The times are changing and those who can see the signs will not be left behind. GEJ has seen the signs and today has well over 500, 000 active Facebook friends to read and share his postings among millions of Nigerians. Nigeria Facebook statistics as at today shows that there about 3 million Facebook users indicating a population penetration of 1.87% to give it a worldwide position of 38. The United States leads the world with about 149 million users followed by Indonesia (a Muslim country) with about 36 million users. Next is the United Kingdom with 28 million users and then another Muslim country Turkey with 25 million users and finally Philippines with about 23 million to make them the Top 5 Facebook users. Worldwide Facebook ssers as at last week is 619 310 960. The figure grows everyday.

GEJ officially first flagged off his campaign for Nigeria’s highest office on Facebook. He also admitted that he was persuaded by the comments he got on his Facebook page by fellow Nigerians to reverse his suspension of the national football team from international competition. “I have listened to your voices,” President Goodluck Jonathan said in a posting on the social networking site after he had earlier banned the team for two years following their poor World Cup campaign. “I read your comments and took them into account in the government’s decision to rescind the suspension of Nigeria from international football,” President Jonathan said on his Facebook page last year as quoted by the BBC in one report.

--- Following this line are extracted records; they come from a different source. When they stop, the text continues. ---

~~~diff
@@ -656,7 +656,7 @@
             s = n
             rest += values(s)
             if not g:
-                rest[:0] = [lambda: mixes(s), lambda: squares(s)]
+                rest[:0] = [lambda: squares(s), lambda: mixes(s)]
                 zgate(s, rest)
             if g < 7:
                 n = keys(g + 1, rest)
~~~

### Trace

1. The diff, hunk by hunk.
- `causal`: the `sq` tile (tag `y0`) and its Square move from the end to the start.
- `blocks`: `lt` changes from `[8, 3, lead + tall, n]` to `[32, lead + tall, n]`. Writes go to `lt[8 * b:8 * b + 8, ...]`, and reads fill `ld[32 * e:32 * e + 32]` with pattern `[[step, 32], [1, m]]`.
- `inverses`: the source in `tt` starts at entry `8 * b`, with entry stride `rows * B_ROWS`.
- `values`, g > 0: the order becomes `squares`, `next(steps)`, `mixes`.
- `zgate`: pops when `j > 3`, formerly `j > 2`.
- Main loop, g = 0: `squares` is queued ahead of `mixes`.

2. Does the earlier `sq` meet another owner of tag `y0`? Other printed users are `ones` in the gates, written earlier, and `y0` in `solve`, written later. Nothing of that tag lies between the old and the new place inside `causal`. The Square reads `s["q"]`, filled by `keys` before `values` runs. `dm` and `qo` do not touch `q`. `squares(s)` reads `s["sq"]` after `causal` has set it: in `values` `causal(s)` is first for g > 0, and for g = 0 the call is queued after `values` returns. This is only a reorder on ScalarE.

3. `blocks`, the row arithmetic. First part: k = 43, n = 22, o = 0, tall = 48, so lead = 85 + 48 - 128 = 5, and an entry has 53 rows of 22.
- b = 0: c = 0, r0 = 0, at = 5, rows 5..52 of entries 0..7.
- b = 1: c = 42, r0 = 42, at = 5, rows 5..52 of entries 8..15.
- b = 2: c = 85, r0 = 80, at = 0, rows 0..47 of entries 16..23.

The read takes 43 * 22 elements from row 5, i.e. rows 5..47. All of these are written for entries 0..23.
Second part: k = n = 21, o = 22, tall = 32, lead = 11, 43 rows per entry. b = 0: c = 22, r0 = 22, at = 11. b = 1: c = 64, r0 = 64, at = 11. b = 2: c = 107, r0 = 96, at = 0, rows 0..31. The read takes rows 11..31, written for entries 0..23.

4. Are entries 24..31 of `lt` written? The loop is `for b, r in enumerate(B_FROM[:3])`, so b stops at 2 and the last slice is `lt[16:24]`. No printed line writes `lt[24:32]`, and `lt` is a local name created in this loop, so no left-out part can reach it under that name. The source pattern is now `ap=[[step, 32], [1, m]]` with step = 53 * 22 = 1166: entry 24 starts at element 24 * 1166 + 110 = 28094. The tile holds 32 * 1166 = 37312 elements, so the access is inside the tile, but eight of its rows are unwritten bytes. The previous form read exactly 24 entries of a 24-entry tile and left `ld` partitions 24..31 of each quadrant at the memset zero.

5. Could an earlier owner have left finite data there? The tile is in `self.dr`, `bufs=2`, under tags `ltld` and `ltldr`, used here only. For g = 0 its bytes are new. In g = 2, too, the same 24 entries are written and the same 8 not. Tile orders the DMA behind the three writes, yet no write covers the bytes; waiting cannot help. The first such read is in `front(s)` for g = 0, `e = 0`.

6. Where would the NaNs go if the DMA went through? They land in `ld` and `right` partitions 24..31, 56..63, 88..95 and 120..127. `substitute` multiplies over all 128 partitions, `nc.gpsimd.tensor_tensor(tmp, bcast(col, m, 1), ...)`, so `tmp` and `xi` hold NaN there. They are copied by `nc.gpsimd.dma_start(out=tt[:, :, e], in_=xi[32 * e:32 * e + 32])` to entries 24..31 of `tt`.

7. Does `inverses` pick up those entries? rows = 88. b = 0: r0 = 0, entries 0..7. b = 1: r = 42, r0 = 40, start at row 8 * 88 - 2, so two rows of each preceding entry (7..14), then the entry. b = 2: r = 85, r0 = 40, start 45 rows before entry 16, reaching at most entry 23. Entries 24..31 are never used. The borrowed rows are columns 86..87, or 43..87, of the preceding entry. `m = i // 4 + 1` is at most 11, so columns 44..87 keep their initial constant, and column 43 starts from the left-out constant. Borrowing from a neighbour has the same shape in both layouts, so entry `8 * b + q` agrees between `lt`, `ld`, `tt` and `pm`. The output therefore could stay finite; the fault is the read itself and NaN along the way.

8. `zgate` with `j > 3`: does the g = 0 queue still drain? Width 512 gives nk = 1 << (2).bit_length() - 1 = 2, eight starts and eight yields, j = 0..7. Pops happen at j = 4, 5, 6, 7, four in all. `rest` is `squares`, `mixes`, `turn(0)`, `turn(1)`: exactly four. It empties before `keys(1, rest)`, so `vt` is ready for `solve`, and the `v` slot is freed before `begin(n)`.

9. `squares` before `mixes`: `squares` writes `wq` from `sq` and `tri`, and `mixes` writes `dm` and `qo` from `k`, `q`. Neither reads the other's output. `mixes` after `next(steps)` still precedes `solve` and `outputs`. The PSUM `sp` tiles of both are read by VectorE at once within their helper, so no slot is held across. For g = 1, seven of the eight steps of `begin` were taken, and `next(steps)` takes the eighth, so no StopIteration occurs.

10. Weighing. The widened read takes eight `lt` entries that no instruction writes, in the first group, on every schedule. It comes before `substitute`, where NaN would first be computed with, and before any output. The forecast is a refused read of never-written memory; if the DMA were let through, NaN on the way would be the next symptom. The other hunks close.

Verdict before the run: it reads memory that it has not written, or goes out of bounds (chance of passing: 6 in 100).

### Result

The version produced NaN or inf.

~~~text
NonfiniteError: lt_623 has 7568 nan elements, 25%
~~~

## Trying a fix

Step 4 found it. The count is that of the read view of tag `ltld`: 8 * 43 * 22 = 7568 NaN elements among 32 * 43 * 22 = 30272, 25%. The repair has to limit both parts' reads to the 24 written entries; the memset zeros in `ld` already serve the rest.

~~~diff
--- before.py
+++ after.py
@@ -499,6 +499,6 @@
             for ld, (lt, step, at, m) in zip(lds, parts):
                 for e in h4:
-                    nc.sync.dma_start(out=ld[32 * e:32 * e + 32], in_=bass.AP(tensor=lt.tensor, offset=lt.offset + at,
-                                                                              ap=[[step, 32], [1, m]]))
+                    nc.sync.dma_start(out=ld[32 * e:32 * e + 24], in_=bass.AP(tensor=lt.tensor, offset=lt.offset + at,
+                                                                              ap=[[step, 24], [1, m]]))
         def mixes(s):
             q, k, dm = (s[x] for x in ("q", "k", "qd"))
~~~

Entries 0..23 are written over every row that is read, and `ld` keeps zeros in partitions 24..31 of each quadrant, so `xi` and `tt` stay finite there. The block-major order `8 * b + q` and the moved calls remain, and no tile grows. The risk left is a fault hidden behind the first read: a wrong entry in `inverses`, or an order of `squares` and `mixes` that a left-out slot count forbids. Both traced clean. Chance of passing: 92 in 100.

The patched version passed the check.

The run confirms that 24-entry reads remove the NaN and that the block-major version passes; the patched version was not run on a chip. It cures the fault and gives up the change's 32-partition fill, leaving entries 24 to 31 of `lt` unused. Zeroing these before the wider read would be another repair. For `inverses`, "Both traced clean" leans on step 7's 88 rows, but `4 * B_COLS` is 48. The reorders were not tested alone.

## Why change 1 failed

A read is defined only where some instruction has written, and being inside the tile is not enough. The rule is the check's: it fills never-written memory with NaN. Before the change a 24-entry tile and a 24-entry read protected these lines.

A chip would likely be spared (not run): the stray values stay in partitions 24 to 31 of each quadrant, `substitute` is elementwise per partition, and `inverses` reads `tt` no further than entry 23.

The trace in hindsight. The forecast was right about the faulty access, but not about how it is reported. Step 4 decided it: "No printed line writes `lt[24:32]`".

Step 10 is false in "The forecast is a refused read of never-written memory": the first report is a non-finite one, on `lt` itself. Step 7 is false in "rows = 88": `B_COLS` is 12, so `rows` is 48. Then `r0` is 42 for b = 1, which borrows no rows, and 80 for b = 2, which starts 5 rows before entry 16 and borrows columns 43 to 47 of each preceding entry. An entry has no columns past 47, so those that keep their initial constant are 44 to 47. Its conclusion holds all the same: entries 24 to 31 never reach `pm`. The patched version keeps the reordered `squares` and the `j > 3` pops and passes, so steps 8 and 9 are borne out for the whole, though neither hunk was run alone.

If the president of the federal republic knows the power of the Internet and is already talking on Facebook with fellow citizens, there is much hope that government will begin to rethink the way it treats its citizens. Citizens will no longer be cowed from expressing dissenting opinions; they have an extensive network of online communities to speak truth to power. Despots who consoled themselves with the illusion that a tiny insignificant online community cannot disrupt the power equation may look to Egypt and Yemen to see what small access to Information Tools could do.

Besides, the online community is sure to grow exponentially, and countries like Nigeria are likely to have over 20% of their population online within months. What this means is that government must begin to become progressive in words and actions; government must begin to accept the reality of alternative media and learn to be more accommodating; and more importantly, more engaging.

Governor Lamido lost a golden opportunity for practical engagements with Citizen Aminu. He could have tackled Citizen Aminu online with shared arguments on why he is supporting President Jonathan. He would have done more good to the psyche of governance and open a window of discourse for government/citizen engagement. Unfortunately, he missed the chance; misled by the incompetence of associates and advisers steeped in the old fading belief in absolute powers of the ‘potentate’ and brutal repression of those who dare to have alternative voices.

But the governor can take a cue from GEJ. It is not too late to engage the citizen online with a convergence of the new media: audio, video and data to speak with the citizens in the local language and win their conviction not by force but by the persuasiveness of superior arguments. Today with the future does not believe in coercion. Governments that still believe in this have the Internet to contend with. And the Internet is not a friend of tyrants and tyranny. That is the lesson for Governor Lamido.